A significant proportion of patients with difficult-to-control asthma are nonadherent to inhaled and oral corticosteroid therapy, research published in the American Journal of Respiratory and Critical Care Medicine has found.
Investigators from the Queen’s University of Belfast and Belfast City Hospital assessed 182 patients who had been referred to the difficult asthma clinic in the city because of persistent symptoms despite treatment at GINA step 4/5.
The researchers compared GP refill records for the previous 6 months for inhaled combination therapy and short-acting beta-agonists, with the initial prescriptions, and calculated this as a percentage. Blood plasma prednisolone and cortisol assay levels were used to see if they had potential in identifying nonadherence to oral prednisolone.
None of the patients in the study had nonadherence initially suspected as a major clinical cause of poor control of their asthma. All of them denied nonadherence when they were interviewed at the first clinical assessment at the difficult asthma clinic.
The authors found that 63 patients (35%) filled fewer than half of their prescriptions for inhaled combination therapy (ICT) – but 21% filled more than 100% of them; 45% of subjects filled between 51% and 100% of prescribed medication. Women were significantly more likely than men to be nonadherent with ICT but there were no age differences between the groups.
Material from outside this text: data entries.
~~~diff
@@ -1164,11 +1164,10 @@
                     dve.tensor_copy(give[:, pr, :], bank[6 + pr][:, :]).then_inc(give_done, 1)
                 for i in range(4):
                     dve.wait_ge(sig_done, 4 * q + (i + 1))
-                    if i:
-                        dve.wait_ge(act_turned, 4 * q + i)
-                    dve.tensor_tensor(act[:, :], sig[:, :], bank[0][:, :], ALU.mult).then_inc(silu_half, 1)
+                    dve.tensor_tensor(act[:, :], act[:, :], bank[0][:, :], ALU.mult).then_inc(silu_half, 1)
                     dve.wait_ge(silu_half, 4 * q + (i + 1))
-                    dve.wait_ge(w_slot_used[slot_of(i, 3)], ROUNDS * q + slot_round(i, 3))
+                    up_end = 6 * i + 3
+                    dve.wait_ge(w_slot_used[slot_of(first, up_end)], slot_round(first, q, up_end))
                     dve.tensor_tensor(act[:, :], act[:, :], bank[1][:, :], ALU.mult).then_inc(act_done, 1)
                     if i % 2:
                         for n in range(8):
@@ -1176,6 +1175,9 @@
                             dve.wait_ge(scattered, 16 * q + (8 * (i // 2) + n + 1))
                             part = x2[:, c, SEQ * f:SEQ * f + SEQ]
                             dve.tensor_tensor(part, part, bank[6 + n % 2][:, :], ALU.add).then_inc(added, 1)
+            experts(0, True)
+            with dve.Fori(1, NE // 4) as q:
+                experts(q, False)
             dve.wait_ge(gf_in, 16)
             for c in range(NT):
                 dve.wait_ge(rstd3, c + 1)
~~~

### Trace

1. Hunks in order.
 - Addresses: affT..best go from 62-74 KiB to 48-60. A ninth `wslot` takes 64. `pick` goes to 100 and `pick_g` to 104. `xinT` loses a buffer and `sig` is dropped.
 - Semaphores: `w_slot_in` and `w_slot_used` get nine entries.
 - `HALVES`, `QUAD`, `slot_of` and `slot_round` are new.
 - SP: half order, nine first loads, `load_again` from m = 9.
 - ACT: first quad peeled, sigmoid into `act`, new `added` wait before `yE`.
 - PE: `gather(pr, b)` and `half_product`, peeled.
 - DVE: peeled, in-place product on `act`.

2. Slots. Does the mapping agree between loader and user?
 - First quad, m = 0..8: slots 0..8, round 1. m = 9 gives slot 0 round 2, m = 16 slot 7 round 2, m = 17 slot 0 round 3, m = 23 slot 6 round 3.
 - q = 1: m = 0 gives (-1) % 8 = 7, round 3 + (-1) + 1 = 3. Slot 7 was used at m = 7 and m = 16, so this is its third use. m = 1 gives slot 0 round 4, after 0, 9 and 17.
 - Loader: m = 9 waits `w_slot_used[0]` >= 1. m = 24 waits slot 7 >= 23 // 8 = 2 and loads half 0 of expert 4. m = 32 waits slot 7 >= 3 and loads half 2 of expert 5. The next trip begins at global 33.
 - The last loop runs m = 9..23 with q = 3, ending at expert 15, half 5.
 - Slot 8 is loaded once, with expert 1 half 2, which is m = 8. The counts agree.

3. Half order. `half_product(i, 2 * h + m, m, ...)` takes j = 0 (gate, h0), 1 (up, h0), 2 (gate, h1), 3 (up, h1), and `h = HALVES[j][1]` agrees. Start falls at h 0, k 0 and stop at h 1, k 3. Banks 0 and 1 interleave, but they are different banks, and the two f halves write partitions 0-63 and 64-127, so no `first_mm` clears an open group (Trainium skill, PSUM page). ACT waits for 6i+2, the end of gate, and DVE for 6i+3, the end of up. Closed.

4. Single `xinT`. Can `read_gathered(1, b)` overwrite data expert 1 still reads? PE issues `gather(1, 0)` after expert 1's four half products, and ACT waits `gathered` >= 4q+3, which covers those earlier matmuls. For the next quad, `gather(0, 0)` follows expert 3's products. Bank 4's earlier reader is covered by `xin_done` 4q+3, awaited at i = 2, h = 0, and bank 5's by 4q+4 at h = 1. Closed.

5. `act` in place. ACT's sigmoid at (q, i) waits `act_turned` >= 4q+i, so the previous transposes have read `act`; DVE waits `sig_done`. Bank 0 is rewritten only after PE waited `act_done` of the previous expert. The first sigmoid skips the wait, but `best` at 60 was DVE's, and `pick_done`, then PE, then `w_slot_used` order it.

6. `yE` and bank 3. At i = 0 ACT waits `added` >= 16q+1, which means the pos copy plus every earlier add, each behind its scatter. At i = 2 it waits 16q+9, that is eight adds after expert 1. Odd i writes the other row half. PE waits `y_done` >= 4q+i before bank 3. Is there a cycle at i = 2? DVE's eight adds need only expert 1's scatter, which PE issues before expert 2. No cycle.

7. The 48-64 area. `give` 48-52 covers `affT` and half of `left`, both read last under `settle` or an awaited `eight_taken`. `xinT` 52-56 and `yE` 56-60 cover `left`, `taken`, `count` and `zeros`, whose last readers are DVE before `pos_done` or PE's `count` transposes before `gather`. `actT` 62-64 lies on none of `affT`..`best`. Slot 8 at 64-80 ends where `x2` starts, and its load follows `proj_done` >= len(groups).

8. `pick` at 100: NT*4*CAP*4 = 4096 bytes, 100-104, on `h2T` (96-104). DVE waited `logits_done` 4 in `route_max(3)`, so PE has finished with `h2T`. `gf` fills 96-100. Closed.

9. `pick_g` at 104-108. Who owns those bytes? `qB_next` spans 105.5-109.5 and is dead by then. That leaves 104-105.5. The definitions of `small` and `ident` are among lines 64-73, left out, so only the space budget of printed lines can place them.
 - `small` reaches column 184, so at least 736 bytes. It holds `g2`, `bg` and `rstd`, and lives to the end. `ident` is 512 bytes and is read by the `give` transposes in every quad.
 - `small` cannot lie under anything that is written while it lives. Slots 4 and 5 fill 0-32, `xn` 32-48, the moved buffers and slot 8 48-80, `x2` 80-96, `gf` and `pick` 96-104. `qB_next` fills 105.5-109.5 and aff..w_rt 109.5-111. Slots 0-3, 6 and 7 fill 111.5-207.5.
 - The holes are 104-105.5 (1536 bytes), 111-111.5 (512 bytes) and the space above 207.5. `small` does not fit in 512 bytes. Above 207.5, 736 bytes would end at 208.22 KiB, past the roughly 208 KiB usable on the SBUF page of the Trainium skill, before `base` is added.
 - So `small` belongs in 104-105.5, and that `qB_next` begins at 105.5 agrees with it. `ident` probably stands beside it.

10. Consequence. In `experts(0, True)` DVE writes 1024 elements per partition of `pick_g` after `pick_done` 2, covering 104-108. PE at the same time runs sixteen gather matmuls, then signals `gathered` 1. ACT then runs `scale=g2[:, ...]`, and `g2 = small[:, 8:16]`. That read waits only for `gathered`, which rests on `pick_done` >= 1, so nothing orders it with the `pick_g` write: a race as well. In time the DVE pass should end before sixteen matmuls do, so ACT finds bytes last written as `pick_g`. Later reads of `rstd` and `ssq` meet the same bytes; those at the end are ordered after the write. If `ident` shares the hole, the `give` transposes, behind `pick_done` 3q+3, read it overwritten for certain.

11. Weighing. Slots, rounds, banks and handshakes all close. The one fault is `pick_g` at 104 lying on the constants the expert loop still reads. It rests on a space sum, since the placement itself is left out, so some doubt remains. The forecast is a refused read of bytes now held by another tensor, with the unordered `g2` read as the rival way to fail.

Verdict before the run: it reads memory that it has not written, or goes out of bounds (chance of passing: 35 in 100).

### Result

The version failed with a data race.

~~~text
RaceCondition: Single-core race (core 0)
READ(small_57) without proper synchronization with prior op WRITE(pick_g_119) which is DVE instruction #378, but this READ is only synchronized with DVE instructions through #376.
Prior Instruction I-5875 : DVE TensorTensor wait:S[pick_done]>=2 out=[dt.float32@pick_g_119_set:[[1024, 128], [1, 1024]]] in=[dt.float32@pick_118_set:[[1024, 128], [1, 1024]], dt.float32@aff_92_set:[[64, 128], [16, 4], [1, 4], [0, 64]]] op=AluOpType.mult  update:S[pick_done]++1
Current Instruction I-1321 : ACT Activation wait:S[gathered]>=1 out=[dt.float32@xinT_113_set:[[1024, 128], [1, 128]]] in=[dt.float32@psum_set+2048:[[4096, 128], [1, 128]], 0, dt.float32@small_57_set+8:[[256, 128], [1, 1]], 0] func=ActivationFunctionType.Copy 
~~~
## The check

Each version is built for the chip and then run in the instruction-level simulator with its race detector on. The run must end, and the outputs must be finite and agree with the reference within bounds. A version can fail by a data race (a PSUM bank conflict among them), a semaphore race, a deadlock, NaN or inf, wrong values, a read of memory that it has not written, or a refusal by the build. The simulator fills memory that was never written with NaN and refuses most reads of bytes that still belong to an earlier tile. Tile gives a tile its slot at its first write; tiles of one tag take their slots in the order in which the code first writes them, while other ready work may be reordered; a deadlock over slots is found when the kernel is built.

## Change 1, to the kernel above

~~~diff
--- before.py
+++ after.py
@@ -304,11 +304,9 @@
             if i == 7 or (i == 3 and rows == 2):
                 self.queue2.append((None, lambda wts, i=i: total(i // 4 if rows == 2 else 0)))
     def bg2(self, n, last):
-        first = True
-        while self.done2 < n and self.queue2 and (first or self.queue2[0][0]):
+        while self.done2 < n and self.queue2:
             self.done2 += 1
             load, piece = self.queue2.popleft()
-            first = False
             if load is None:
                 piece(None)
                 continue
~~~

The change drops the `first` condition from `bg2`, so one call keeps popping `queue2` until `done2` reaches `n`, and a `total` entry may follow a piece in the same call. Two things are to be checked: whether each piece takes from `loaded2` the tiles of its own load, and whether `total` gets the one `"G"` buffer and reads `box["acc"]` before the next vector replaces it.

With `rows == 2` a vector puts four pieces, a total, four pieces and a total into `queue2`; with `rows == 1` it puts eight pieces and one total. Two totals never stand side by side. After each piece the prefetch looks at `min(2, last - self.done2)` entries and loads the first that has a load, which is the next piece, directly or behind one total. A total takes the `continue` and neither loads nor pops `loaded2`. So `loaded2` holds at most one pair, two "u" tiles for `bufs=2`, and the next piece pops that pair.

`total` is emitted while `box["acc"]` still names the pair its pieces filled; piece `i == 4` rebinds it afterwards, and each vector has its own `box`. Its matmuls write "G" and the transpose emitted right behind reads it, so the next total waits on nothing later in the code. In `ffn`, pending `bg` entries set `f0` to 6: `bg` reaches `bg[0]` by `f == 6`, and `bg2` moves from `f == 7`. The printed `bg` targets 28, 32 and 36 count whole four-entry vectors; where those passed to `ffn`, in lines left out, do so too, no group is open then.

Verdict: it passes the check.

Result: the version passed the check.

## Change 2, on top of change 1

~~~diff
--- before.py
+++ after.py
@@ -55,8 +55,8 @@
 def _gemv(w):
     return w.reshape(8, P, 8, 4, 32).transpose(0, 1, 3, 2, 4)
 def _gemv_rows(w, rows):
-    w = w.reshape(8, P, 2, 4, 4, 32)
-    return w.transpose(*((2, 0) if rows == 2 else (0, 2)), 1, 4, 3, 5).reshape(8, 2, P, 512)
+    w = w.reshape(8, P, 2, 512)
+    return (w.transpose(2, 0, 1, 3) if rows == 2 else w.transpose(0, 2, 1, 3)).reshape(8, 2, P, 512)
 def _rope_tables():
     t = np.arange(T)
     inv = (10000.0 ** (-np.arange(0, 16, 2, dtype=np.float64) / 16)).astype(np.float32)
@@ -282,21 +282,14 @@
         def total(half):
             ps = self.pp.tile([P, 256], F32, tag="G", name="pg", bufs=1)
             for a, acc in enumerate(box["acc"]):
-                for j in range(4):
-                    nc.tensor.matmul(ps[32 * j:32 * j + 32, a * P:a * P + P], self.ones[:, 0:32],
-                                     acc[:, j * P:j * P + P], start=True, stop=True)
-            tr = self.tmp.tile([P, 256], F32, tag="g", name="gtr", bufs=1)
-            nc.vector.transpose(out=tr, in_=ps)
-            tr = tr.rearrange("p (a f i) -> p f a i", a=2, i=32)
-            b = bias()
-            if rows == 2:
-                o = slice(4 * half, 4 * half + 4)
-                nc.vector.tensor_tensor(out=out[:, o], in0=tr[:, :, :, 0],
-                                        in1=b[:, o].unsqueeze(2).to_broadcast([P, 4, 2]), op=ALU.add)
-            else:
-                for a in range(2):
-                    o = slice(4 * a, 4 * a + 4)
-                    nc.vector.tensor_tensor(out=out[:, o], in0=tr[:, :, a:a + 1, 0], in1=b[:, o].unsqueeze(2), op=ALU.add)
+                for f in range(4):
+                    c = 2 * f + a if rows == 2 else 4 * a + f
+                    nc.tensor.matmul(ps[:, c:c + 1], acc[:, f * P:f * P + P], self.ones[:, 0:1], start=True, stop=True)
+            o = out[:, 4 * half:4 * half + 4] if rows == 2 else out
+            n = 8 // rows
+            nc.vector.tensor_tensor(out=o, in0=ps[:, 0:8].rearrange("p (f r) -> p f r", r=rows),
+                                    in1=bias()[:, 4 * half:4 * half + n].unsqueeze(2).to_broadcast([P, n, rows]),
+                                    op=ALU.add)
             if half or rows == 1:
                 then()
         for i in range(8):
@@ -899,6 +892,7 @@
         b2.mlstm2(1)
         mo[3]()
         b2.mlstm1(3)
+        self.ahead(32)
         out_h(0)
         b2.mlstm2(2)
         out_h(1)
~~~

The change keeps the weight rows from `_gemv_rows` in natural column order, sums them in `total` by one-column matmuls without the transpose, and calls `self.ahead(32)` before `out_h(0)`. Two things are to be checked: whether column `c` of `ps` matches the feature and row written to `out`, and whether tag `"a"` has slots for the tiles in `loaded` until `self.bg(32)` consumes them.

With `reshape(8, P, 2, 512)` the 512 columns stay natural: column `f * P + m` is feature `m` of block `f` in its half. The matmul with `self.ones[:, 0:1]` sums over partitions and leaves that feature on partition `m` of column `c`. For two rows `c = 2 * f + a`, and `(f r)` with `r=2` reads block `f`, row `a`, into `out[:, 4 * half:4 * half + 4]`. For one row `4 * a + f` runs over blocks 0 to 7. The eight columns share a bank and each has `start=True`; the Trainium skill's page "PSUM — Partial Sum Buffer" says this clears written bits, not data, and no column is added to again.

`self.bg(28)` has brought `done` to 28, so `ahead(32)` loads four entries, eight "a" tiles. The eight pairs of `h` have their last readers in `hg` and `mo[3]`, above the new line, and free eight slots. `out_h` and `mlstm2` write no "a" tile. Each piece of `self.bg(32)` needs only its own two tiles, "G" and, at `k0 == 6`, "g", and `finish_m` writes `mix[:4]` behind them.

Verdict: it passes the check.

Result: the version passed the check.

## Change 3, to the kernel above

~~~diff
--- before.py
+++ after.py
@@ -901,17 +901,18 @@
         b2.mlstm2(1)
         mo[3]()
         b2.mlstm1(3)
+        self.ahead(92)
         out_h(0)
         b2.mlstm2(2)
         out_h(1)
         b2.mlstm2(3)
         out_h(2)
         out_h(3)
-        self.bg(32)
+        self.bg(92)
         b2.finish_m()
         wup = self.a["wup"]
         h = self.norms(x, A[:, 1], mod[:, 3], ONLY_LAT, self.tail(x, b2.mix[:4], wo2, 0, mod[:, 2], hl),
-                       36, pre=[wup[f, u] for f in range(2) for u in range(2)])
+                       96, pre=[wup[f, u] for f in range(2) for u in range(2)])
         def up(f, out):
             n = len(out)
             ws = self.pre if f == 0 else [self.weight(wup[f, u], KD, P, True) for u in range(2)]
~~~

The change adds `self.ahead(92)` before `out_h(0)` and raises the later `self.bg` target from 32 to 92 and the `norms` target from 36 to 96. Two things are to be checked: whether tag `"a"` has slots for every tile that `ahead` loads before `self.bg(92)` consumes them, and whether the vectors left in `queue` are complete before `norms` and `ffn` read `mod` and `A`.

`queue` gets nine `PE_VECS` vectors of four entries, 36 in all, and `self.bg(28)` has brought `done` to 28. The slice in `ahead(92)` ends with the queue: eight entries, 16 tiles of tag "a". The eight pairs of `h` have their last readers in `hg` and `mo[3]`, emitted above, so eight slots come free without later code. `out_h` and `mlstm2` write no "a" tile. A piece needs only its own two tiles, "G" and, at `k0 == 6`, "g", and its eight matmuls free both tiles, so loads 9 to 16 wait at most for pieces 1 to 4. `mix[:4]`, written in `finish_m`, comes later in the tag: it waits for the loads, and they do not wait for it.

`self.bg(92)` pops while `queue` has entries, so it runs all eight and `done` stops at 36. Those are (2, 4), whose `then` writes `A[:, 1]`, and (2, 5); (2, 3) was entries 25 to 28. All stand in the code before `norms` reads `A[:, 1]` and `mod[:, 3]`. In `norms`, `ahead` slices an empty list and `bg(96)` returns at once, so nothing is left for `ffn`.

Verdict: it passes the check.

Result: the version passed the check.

Patients who had filled fewer than half of their ICT prescriptions were more likely than others to have had three or more hospital admissions in the previous 12 months.
Researchers were able to follow up 51 of the 63 patients who had filled fewer than half of their prescriptions. When they discussed nonadherence with these people, 45 (88%) admitted variability in taking ICT at a level that is consistent with the level of nonadherence shown by their prescription records. The remaining six patients denied nonadherence with ICT even though they had a low rate of prescription filling, and three had undetectable levels of cortisol or theophylline even though they said they were taking those therapies.
The authors recognise that patients may be reluctant to take steroid therapy, especially systemic steroids “with their greater and more readily attributable side-effects”. They speculate that if their patients at the difficult asthma clinic took regular preventative therapy as prescribed, their asthma would probably improve substantially.